In conclusion, we attempted to engineer a protein which both unipolarly localizes and pumps protons in E. coli. In this way, each E. coli cell will operate essentially like a single battery, generating a voltage along its length in response to light. By orienting an entire culture of E. coli such that the unipolar localization of the Voltage protein points in the same direction for all cells, the voltages would be additive like batteries in series generating a measurable voltage drop. In the end, we were able to demonstrate that, in the fusion protein, the rhodopsin maintained functionality, but we were unable to demonstrate complete, or replicable unipolar localization.

References

  1. Hou, Sing-Yi, et al. “Diversity of Chlamydomonas Channelrhodopsins.” Photochemistry and Photobiology, vol. 88, no. 1, 2011, pp. 119–128., doi:10.1111/j.1751-1097.2011.01027.x.
  2. Yamashita, Hayato, et al. “Role of trimer–trimer interaction of bacteriorhodopsin studied by optical spectroscopy and high-Speed atomic force microscopy.” Journal of Structural Biology, vol. 184, no. 1, 2013, pp. 2–11., doi:10.1016/j.jsb.2013.02.011.
  3. Bamann, Christian, et al. “Proteorhodopsin.” Biochimica et Biophysica Acta (BBA) - Bioenergetics, vol. 1837, no. 5, 2014, pp. 614–625., doi:10.1016/j.bbabio.2013.09.010.

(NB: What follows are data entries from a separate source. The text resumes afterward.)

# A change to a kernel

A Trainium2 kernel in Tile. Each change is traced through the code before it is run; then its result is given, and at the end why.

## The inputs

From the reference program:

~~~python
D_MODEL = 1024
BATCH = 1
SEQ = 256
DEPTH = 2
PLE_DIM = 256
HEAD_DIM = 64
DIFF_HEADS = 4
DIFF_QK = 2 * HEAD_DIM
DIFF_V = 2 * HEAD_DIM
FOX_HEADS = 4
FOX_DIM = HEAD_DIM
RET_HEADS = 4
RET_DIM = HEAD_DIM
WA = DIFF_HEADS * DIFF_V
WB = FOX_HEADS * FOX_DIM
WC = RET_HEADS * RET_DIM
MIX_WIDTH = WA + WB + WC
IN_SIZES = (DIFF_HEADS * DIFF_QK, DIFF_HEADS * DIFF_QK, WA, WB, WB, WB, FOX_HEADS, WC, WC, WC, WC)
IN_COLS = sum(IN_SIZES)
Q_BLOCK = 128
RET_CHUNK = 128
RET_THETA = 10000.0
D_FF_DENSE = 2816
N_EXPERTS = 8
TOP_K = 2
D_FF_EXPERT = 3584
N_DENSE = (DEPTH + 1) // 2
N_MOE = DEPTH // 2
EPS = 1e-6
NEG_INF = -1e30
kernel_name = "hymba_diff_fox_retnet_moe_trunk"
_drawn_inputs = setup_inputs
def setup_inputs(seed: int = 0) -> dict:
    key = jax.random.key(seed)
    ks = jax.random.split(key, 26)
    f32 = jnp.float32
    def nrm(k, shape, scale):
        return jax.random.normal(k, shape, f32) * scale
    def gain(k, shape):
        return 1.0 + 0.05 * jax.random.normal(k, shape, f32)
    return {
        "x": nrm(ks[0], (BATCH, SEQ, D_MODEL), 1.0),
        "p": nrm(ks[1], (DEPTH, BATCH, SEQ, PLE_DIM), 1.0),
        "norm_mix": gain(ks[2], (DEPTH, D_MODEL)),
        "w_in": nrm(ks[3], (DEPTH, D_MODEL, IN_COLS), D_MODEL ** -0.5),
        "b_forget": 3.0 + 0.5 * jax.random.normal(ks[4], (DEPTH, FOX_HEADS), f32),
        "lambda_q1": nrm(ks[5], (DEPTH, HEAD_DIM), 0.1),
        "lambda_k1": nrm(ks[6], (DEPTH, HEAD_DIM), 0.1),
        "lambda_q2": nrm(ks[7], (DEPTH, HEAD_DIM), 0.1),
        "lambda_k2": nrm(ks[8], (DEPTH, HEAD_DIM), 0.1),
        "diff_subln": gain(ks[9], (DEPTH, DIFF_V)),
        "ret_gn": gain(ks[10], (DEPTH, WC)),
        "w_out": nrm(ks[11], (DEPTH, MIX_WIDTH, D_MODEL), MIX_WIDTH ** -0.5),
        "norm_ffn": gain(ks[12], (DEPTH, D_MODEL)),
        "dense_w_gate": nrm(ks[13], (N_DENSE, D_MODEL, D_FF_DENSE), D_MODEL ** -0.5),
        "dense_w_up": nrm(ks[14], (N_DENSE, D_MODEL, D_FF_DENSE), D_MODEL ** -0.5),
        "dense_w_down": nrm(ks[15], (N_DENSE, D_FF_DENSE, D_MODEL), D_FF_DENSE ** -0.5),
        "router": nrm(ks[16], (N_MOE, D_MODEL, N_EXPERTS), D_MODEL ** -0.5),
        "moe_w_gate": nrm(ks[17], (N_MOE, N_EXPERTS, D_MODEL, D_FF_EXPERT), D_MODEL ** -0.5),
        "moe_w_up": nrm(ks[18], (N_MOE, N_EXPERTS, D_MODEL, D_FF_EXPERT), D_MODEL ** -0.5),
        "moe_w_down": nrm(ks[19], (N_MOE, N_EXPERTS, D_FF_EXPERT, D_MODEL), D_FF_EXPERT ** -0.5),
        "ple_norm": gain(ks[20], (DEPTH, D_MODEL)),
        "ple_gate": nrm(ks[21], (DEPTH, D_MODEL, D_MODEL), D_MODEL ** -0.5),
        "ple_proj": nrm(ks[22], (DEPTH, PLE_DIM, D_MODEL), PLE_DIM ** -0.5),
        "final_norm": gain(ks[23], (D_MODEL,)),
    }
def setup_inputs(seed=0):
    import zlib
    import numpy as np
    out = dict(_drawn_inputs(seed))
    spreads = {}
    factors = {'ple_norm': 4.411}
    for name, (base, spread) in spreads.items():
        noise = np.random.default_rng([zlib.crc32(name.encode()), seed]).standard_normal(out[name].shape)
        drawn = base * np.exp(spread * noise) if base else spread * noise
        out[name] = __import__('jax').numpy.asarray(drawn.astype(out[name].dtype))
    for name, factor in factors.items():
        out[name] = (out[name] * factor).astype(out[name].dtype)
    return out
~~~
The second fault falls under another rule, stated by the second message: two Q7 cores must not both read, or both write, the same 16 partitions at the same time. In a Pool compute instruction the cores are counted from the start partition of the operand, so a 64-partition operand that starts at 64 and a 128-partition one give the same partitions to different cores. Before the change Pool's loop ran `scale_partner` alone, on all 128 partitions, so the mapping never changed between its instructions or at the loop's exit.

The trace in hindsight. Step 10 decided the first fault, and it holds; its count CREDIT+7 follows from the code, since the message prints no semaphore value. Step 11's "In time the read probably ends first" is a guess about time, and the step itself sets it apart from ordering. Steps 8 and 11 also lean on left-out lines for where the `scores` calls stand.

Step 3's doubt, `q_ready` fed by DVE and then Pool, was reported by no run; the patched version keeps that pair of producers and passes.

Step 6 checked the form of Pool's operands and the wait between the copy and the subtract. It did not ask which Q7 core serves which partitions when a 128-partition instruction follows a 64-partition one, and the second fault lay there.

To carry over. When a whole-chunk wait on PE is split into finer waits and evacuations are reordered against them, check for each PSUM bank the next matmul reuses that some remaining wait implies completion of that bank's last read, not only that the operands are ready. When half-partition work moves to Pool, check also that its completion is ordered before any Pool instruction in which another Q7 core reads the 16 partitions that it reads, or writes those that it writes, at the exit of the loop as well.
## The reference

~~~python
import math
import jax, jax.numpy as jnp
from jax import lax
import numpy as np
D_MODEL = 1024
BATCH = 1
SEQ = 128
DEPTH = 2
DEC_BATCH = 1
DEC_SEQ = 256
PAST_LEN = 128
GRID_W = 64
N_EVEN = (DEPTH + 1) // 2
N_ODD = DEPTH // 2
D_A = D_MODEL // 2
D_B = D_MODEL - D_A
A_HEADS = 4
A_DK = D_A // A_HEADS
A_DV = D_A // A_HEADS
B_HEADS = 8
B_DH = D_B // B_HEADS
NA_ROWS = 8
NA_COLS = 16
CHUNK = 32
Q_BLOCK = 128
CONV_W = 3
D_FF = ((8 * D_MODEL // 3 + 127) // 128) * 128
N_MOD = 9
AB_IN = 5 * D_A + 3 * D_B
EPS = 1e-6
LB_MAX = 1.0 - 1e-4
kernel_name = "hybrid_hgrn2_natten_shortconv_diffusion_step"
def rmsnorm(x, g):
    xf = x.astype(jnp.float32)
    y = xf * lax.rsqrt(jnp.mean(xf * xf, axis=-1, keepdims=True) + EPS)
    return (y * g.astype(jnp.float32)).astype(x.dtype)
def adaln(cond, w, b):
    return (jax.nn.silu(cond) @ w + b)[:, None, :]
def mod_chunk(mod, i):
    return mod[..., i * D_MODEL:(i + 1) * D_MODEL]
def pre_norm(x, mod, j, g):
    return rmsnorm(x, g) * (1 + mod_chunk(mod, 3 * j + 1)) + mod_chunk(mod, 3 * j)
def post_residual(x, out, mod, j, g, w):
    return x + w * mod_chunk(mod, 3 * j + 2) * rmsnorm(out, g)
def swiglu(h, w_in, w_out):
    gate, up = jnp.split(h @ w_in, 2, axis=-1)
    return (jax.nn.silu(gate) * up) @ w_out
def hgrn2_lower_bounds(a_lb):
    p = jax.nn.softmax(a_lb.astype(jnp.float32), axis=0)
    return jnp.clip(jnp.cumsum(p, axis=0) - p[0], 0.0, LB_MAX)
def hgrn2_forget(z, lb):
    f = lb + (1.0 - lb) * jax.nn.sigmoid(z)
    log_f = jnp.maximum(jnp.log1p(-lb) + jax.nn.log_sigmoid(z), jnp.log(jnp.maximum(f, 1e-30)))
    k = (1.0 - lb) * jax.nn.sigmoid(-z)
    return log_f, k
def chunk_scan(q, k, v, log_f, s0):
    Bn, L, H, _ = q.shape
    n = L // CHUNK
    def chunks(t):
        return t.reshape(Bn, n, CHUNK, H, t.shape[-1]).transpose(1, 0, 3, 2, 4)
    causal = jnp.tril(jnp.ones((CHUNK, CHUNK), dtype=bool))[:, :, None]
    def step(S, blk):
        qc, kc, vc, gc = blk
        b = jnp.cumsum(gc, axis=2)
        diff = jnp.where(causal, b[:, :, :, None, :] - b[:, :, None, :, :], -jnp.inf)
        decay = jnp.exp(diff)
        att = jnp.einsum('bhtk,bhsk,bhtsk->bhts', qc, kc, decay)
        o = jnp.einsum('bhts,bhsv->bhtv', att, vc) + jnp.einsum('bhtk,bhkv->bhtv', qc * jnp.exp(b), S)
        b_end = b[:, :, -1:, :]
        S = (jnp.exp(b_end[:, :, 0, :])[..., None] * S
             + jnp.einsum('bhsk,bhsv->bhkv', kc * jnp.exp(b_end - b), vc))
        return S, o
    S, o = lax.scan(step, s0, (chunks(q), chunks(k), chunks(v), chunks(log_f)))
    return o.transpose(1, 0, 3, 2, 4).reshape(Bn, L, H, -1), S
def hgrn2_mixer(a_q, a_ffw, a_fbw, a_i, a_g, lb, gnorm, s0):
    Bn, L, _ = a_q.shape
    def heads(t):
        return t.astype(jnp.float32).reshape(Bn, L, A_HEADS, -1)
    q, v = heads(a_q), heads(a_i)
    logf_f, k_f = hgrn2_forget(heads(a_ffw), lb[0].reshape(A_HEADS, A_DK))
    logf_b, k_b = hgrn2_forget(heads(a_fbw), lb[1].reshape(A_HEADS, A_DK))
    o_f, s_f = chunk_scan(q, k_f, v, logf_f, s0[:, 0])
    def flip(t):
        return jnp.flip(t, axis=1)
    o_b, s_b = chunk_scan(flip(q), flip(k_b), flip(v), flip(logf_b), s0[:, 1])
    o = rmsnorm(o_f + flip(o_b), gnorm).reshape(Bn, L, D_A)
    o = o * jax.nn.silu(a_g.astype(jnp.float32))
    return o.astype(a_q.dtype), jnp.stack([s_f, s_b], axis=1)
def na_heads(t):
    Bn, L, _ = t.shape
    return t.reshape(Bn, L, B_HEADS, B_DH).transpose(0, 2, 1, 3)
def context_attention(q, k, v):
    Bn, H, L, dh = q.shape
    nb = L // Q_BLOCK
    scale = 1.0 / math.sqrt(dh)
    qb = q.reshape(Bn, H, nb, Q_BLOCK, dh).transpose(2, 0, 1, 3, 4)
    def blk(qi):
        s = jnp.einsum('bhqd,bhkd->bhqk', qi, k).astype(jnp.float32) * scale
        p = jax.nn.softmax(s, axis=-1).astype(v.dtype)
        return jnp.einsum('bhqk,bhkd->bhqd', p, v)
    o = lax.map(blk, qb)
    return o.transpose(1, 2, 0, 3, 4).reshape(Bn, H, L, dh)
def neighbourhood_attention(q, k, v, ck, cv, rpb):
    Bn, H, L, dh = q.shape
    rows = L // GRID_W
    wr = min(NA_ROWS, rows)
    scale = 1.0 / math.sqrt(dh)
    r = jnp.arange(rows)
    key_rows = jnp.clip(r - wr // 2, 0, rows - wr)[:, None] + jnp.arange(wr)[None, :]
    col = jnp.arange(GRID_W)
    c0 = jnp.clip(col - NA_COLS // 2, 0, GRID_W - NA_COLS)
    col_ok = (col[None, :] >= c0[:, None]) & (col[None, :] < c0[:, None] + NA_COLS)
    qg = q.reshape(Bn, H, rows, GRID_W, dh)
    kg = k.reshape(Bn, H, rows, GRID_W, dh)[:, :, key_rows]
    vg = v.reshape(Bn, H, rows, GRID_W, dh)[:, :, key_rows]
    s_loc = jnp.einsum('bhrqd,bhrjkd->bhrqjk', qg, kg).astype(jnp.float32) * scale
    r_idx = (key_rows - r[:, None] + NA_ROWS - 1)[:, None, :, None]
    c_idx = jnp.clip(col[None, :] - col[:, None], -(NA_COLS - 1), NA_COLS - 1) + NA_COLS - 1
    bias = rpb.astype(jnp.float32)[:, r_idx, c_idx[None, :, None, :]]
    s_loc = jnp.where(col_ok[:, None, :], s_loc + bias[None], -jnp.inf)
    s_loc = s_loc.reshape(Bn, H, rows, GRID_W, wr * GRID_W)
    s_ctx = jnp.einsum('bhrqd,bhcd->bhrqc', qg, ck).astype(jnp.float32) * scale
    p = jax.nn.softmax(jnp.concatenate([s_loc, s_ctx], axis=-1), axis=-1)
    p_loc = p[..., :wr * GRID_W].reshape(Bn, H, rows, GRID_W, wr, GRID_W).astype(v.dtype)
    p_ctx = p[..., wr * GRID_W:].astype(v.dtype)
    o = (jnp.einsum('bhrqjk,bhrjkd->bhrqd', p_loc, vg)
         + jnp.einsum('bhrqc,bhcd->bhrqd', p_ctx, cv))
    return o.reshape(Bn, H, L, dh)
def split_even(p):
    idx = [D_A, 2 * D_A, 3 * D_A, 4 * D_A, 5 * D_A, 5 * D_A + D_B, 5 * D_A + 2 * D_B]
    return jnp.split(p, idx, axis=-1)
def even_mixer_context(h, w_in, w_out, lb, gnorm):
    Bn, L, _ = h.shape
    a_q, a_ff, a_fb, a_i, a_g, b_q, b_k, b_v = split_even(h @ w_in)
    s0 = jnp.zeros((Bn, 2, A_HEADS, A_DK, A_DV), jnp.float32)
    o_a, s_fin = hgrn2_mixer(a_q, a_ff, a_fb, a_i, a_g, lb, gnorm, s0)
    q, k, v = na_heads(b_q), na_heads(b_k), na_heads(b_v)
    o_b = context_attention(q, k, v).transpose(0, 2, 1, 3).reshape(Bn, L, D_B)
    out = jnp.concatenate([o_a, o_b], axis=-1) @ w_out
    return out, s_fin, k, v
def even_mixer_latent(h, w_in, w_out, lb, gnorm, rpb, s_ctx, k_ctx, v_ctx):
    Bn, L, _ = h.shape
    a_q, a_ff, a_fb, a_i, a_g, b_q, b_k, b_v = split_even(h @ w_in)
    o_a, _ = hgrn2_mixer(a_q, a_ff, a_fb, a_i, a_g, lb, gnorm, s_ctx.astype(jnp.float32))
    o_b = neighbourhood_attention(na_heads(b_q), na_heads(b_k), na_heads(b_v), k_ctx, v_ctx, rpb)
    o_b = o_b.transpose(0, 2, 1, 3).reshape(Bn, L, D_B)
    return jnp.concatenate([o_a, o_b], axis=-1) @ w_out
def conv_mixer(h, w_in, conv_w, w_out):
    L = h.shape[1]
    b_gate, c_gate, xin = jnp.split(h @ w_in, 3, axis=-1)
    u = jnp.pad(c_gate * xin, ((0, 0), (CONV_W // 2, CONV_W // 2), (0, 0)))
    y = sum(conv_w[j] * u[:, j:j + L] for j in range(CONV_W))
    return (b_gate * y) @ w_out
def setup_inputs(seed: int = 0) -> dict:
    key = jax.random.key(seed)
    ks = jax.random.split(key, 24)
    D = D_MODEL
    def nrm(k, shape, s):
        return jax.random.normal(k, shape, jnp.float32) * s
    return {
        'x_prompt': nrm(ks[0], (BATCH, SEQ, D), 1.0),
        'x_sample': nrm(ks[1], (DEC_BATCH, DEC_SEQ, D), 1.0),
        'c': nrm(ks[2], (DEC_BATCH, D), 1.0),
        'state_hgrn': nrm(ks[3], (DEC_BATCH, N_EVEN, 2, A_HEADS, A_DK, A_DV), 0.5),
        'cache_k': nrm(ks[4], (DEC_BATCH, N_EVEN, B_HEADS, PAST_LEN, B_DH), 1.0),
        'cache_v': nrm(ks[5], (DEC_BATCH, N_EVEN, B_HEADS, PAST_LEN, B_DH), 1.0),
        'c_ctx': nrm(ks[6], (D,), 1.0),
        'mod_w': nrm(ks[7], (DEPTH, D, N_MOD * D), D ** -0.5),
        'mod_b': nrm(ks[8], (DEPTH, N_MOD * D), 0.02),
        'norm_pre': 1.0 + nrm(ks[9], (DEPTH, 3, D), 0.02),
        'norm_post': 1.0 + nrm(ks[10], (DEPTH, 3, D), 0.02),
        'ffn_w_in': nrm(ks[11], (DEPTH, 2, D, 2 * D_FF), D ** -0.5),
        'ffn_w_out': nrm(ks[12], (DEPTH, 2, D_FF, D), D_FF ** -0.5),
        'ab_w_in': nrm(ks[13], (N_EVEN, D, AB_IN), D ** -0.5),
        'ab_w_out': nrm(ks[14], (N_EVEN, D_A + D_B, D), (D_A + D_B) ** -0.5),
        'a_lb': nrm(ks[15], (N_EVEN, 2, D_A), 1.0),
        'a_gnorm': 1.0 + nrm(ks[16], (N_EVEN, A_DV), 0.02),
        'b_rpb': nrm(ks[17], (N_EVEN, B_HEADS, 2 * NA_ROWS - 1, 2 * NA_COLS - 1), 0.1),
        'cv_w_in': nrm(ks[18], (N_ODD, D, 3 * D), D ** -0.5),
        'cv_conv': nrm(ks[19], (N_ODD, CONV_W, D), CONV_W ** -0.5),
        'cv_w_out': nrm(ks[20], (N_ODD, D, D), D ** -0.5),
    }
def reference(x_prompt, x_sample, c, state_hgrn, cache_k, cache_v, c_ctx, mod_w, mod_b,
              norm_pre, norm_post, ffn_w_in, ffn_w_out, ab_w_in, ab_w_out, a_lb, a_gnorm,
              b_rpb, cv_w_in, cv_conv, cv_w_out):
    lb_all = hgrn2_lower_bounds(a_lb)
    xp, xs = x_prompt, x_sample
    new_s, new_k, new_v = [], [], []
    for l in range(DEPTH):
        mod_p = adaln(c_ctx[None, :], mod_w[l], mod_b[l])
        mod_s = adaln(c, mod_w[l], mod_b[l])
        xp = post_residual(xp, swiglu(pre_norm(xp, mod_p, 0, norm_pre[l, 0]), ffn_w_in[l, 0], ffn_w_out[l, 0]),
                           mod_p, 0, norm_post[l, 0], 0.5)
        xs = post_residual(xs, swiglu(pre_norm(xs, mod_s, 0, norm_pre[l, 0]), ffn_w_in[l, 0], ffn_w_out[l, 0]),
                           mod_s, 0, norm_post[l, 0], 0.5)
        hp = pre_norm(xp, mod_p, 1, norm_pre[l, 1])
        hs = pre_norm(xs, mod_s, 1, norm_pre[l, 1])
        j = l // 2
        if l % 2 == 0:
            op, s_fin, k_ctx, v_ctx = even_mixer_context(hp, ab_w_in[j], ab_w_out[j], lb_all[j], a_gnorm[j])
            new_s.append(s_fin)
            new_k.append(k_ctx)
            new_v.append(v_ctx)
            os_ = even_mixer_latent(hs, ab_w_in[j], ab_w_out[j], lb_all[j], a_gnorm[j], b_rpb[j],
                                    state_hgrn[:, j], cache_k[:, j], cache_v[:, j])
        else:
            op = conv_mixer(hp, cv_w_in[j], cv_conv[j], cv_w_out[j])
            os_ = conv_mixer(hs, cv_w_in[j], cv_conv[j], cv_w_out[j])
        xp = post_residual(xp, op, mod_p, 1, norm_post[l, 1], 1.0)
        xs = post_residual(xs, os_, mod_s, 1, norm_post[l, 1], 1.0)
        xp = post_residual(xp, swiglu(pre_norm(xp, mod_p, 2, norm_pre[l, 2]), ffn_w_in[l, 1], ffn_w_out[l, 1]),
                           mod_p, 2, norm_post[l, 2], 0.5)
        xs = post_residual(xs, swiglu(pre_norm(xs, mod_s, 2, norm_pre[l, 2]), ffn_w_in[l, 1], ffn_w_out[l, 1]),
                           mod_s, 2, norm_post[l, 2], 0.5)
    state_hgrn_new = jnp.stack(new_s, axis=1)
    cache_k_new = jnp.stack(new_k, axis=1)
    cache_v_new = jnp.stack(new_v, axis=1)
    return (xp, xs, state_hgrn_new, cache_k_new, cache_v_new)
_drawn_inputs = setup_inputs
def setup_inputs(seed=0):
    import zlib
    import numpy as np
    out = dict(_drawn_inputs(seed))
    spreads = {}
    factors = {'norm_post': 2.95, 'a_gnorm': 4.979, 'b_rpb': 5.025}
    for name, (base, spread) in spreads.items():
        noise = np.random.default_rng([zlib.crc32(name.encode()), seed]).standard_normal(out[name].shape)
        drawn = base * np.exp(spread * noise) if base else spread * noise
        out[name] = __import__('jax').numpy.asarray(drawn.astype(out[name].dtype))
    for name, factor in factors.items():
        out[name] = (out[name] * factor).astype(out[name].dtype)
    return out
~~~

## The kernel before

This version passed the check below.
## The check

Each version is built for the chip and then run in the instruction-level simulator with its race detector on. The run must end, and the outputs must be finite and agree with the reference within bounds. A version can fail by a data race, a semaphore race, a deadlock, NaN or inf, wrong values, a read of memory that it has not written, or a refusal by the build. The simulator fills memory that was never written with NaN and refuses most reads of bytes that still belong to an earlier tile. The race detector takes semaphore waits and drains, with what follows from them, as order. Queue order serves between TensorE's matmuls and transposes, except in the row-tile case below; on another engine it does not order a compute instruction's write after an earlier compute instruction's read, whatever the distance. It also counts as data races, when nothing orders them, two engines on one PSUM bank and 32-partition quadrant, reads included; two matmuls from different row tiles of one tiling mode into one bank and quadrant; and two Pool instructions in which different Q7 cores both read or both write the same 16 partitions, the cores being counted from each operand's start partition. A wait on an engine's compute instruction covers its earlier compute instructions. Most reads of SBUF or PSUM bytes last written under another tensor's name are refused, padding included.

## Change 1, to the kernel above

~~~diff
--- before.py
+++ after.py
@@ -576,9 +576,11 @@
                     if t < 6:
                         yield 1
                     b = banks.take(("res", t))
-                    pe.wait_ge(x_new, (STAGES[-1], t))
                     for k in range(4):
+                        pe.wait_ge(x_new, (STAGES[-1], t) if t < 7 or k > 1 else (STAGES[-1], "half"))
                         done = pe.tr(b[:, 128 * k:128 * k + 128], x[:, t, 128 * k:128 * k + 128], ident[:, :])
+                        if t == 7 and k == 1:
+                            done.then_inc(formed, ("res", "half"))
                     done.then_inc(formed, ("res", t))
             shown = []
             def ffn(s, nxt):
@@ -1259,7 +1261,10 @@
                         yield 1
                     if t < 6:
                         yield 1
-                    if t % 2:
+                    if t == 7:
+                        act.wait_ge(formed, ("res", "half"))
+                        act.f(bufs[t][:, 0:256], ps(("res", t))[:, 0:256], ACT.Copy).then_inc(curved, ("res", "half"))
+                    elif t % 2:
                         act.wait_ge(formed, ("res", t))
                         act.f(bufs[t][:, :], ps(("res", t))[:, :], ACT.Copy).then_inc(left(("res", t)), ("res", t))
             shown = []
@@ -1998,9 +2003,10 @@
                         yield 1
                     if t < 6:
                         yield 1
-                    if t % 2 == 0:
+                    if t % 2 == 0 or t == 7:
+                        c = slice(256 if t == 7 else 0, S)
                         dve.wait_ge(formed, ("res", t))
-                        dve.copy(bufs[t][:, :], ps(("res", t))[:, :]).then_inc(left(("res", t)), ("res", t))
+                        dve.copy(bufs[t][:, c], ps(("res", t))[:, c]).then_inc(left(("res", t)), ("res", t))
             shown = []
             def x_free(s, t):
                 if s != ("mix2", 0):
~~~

  4. Hussain, Sunyia, et al. “Functional Consequences of the Oligomeric Assembly of Proteorhodopsin.” Journal of Molecular Biology, vol. 427, no. 6, 2015, pp. 1278–1290., doi:10.1016/j.jmb.2015.01.004.
  5. “Part:BBa_K773002.” Part:BBa K773002, parts.igem.org/Part:BBa_K773002.
  6. Stone, Katherine M., et al. “Structural Insight into Proteorhodopsin Oligomers.” Biophysical Journal, vol. 104, no. 2, 2013, pp. 472–481., doi:10.1016/j.bpj.2012.11.3831.
  7. Doyle, Matthew Thomas, et al. “A small conserved motif supports polarity augmentation of Shigella flexneri IcsA.” Microbiology, vol. 161, no. 11, Jan. 2015, pp. 2087–2097., doi:10.1099/mic.0.000165.
  8. “ProteinPaintbox®.” ATUM, www.atum.bio/products/protein-paintbox#2.
  9. Sineshchekov, Oleg A., and John L. Spudich. “Light-Induced intramolecular charge movements in microbial rhodopsins in intact E. coli cells.” Photochemical & Photobiological Sciences, vol. 3, no. 6, 2004, p. 548., doi:10.1039/b316207a.
  10. Walter, J. M., et al. “Light-Powering Escherichia coli with proteorhodopsin.” Proceedings of the National Academy of Sciences, vol. 104, no. 7, Feb. 2007, pp. 2408–2412., doi:10.1073/pnas.0611035104.